WHAT THIS TASK INVOLVES.
From the records below, copy the lines that include "False".

TASK MATERIAL.
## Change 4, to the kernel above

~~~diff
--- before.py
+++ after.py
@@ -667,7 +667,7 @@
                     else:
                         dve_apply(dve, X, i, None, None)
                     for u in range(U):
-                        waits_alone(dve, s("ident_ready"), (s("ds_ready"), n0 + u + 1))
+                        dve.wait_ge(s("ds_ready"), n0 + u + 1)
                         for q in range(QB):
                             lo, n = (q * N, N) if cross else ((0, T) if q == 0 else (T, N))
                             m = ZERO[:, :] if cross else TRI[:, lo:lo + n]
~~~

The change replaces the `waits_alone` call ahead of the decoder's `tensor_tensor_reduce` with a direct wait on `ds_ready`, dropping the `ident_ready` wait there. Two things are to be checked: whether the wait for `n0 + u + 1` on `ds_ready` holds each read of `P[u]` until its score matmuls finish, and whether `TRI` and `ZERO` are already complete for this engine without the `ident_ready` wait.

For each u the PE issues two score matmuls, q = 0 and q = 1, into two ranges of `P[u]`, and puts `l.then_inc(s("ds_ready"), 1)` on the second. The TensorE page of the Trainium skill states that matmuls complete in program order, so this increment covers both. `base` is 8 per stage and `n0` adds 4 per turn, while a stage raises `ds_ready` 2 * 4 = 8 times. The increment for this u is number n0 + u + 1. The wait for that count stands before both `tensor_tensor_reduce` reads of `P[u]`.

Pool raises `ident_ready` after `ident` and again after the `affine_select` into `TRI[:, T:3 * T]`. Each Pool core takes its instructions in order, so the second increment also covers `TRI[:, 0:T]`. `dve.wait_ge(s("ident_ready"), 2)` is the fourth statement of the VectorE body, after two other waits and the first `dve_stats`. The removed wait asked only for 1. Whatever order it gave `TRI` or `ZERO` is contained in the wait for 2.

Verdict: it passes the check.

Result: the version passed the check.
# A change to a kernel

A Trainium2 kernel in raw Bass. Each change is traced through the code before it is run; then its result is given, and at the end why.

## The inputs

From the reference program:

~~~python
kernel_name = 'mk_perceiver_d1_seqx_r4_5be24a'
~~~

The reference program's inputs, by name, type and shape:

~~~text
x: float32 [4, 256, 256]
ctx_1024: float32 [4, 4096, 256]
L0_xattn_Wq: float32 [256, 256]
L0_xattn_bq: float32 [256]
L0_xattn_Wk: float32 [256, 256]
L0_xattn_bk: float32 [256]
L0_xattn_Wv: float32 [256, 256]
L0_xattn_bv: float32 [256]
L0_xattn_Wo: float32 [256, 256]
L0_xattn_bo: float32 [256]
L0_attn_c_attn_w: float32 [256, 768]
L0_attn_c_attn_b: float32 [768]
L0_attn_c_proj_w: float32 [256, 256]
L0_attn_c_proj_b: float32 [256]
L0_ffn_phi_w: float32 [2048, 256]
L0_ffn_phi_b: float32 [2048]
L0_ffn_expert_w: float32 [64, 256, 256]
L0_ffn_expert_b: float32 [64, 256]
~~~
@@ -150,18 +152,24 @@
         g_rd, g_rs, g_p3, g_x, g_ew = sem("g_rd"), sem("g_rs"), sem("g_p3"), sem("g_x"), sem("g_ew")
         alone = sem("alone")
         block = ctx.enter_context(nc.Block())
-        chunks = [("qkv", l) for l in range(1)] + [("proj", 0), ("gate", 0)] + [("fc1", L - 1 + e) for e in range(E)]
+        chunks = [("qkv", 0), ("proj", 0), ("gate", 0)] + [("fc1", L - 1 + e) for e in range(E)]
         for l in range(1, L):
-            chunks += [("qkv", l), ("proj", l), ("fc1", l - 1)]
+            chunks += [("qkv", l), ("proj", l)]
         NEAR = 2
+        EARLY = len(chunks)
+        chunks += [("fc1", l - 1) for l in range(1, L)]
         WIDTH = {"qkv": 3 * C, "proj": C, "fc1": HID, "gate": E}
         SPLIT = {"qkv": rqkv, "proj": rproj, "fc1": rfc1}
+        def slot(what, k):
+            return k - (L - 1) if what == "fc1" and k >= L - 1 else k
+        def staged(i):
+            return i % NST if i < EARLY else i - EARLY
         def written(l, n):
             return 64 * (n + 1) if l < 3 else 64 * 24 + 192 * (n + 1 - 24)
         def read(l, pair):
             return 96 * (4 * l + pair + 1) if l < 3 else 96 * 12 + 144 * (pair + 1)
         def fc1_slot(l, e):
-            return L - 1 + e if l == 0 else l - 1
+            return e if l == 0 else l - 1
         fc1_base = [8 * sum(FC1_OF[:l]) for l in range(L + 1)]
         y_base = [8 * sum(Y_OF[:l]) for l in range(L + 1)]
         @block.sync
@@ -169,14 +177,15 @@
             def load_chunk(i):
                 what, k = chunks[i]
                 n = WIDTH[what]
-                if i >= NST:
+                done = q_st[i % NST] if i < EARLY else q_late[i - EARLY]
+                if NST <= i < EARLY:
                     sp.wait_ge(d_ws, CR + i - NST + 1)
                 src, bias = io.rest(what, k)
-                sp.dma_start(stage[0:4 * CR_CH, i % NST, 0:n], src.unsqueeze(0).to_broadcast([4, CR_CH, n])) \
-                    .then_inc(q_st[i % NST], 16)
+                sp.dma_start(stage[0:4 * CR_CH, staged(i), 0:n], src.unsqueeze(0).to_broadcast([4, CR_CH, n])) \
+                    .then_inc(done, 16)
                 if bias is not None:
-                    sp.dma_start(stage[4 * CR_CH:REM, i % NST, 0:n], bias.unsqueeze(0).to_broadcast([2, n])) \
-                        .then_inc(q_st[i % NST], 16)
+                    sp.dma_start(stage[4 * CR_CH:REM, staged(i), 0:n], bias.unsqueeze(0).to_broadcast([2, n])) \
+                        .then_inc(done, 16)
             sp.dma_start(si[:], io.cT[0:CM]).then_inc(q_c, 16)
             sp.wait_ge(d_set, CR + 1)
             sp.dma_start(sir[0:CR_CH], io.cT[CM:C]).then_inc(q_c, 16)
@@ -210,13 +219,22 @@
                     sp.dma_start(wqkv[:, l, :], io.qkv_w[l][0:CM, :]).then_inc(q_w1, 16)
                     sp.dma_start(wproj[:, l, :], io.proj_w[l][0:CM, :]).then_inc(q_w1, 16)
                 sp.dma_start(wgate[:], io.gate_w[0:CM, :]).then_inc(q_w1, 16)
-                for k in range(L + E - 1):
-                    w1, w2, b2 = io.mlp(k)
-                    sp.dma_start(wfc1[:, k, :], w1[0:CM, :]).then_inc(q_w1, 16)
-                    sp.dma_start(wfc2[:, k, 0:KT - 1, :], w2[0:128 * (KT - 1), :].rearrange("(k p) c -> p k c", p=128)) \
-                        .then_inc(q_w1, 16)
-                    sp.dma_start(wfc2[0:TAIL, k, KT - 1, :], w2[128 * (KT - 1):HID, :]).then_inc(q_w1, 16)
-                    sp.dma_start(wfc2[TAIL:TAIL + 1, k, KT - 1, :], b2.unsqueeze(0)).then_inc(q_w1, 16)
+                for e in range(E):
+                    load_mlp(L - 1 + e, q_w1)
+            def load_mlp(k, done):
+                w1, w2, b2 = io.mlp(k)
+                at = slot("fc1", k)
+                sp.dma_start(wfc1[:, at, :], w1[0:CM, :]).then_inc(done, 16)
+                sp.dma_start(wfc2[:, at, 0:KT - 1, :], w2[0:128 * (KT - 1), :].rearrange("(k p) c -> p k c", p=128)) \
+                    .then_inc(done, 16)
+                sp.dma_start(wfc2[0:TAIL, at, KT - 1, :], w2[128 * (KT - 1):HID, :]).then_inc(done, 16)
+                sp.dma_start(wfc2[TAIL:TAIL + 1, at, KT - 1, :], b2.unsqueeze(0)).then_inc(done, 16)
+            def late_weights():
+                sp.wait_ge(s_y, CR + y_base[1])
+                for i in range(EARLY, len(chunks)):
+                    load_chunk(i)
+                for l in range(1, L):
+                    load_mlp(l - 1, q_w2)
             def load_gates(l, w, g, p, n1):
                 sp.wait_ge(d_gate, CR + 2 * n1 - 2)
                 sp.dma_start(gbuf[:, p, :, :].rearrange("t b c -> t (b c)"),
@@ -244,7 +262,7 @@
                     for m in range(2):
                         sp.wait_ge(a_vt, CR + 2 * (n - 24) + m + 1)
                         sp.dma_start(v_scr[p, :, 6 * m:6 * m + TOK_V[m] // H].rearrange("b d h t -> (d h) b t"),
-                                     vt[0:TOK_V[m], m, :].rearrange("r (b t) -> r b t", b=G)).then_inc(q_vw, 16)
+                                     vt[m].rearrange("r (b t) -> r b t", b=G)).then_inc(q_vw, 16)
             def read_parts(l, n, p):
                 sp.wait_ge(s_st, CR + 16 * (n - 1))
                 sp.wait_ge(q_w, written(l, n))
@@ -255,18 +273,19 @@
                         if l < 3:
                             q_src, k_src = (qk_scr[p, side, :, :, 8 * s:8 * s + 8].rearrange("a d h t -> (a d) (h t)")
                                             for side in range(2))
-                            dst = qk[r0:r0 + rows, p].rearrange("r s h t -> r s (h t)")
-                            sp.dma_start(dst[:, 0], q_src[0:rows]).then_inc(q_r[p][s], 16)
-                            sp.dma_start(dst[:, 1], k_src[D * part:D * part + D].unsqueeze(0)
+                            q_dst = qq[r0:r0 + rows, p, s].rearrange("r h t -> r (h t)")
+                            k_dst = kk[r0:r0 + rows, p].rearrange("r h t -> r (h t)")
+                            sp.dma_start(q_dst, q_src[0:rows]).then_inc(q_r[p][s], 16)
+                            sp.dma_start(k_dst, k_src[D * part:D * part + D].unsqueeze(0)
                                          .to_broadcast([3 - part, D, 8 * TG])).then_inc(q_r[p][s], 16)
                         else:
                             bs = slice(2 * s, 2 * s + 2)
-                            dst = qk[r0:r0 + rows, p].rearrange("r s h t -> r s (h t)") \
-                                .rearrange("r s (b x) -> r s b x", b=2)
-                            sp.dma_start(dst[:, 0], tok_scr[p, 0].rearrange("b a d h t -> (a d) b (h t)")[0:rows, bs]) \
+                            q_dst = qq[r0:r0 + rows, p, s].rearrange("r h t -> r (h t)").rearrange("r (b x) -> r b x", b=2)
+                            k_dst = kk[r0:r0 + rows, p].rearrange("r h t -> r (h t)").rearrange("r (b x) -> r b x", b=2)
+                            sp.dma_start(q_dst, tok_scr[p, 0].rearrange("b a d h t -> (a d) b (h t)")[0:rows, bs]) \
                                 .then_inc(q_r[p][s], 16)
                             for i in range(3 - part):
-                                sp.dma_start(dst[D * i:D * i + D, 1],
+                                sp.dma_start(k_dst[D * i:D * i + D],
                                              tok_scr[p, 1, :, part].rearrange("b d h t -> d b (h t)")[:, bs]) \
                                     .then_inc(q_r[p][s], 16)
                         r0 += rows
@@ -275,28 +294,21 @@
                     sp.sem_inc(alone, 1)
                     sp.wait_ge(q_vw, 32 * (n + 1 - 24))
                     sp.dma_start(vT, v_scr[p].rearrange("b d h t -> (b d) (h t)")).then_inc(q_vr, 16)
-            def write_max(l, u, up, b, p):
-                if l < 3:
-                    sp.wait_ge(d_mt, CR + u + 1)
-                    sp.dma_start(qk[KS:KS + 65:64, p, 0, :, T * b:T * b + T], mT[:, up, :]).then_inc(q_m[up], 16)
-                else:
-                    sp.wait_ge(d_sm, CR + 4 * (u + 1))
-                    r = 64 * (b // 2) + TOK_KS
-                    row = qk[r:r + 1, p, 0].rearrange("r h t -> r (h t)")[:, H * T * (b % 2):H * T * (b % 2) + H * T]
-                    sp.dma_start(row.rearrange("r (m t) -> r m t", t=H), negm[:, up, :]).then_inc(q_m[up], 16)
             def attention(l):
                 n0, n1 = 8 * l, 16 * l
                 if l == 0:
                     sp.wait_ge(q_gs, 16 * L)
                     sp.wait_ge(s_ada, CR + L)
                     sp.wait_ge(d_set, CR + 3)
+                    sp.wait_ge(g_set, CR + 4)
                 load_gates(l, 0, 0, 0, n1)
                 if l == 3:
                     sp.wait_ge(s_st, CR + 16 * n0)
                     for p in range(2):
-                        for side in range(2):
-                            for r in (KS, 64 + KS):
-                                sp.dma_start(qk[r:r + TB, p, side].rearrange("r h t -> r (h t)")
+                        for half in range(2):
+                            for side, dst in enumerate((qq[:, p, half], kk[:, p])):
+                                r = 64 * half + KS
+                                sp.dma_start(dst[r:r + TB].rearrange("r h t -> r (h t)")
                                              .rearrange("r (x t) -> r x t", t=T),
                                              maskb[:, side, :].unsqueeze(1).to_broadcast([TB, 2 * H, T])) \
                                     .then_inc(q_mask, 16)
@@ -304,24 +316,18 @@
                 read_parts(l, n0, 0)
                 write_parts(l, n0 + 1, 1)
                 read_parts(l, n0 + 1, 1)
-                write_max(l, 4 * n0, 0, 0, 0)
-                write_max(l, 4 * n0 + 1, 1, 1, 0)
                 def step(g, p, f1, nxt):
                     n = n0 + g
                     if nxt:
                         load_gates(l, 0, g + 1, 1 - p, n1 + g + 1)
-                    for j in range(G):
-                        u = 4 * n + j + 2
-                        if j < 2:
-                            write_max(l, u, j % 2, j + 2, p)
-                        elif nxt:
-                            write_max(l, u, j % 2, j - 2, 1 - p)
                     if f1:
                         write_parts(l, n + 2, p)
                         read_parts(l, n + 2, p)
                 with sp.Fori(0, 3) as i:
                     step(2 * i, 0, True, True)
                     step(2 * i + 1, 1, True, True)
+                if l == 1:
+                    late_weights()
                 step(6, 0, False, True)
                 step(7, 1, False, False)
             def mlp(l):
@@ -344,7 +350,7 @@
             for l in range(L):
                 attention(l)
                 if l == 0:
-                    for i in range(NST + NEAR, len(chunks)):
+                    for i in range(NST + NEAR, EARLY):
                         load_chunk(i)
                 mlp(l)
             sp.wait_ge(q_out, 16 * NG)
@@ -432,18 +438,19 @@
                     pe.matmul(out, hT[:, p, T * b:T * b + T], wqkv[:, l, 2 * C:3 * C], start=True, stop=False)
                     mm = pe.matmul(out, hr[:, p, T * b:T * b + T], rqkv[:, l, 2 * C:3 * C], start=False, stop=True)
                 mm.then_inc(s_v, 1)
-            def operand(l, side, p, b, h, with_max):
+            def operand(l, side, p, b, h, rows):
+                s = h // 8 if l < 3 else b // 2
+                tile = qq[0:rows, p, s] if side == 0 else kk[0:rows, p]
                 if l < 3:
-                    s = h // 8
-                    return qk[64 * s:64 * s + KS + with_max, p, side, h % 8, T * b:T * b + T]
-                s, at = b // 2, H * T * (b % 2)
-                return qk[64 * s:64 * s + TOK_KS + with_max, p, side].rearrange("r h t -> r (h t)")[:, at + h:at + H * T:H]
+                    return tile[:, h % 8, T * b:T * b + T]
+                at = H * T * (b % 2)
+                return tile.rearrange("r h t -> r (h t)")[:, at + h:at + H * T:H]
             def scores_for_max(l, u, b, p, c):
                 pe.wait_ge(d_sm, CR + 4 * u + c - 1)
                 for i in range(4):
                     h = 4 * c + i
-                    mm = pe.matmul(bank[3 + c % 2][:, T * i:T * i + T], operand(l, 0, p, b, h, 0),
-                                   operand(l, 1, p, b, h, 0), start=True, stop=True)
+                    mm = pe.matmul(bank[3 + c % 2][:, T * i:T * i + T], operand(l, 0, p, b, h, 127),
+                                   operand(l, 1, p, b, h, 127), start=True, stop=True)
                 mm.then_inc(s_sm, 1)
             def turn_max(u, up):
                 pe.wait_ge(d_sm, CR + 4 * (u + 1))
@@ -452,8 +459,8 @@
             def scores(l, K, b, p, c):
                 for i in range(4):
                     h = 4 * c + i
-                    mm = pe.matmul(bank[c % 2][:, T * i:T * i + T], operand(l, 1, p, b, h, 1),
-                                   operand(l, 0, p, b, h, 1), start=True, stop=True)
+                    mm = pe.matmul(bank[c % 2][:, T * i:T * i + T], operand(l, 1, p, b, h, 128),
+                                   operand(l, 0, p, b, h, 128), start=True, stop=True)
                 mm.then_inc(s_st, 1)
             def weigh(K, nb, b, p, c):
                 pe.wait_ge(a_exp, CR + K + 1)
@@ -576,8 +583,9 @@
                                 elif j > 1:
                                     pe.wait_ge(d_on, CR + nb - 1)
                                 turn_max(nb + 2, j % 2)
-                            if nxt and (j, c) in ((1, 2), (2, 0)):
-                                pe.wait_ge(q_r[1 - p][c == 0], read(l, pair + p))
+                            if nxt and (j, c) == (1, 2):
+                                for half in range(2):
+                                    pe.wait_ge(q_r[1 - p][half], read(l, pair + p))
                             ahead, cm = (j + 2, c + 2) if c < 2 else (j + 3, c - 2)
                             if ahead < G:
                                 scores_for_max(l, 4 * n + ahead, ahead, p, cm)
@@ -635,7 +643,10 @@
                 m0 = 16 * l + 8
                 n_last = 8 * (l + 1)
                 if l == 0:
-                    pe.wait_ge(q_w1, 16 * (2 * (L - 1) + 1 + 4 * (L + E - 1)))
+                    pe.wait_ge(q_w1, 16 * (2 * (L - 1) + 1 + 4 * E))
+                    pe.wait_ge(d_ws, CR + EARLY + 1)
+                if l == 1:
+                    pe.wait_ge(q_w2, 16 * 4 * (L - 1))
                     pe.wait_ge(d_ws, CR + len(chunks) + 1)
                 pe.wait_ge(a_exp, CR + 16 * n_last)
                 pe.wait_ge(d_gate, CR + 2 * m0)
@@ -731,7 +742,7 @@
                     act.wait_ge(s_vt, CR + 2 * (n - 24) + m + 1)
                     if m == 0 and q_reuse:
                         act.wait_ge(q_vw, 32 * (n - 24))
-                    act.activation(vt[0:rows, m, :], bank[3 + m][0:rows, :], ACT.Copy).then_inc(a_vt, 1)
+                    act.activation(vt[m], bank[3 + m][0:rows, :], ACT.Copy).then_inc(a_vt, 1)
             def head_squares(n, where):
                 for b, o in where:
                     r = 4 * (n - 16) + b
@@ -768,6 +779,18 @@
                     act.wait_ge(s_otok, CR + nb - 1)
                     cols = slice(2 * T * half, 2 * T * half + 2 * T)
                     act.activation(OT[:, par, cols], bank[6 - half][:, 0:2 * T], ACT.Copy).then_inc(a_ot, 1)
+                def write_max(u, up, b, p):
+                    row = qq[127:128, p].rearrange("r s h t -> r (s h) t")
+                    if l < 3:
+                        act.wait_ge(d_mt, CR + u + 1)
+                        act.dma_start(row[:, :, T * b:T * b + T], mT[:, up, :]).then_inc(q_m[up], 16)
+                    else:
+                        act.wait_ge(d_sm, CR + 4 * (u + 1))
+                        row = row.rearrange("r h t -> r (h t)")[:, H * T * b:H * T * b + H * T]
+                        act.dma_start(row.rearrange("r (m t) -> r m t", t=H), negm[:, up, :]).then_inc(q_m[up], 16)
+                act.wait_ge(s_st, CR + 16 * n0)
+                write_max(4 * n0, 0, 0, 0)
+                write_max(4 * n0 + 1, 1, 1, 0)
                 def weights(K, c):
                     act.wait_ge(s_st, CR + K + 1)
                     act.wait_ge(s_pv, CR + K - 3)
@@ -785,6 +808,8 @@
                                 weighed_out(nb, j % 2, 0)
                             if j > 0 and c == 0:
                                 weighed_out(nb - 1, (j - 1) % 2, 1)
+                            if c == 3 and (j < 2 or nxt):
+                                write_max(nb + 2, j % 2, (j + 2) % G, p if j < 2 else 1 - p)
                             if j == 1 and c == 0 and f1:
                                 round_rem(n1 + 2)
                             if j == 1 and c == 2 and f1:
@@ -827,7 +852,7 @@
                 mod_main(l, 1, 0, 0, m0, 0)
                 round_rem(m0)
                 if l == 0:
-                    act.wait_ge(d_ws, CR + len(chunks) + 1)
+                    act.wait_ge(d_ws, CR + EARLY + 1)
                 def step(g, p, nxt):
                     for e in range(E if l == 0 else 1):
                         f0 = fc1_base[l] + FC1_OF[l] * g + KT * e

TASK RESULT.
                 step(6, 0, False, True)
                 step(7, 1, False, False)
                     pe.matmul(out, hT[:, p, T * b:T * b + T], wqkv[:, l, 2 * C:3 * C], start=True, stop=False)
                     mm = pe.matmul(out, hr[:, p, T * b:T * b + T], rqkv[:, l, 2 * C:3 * C], start=False, stop=True)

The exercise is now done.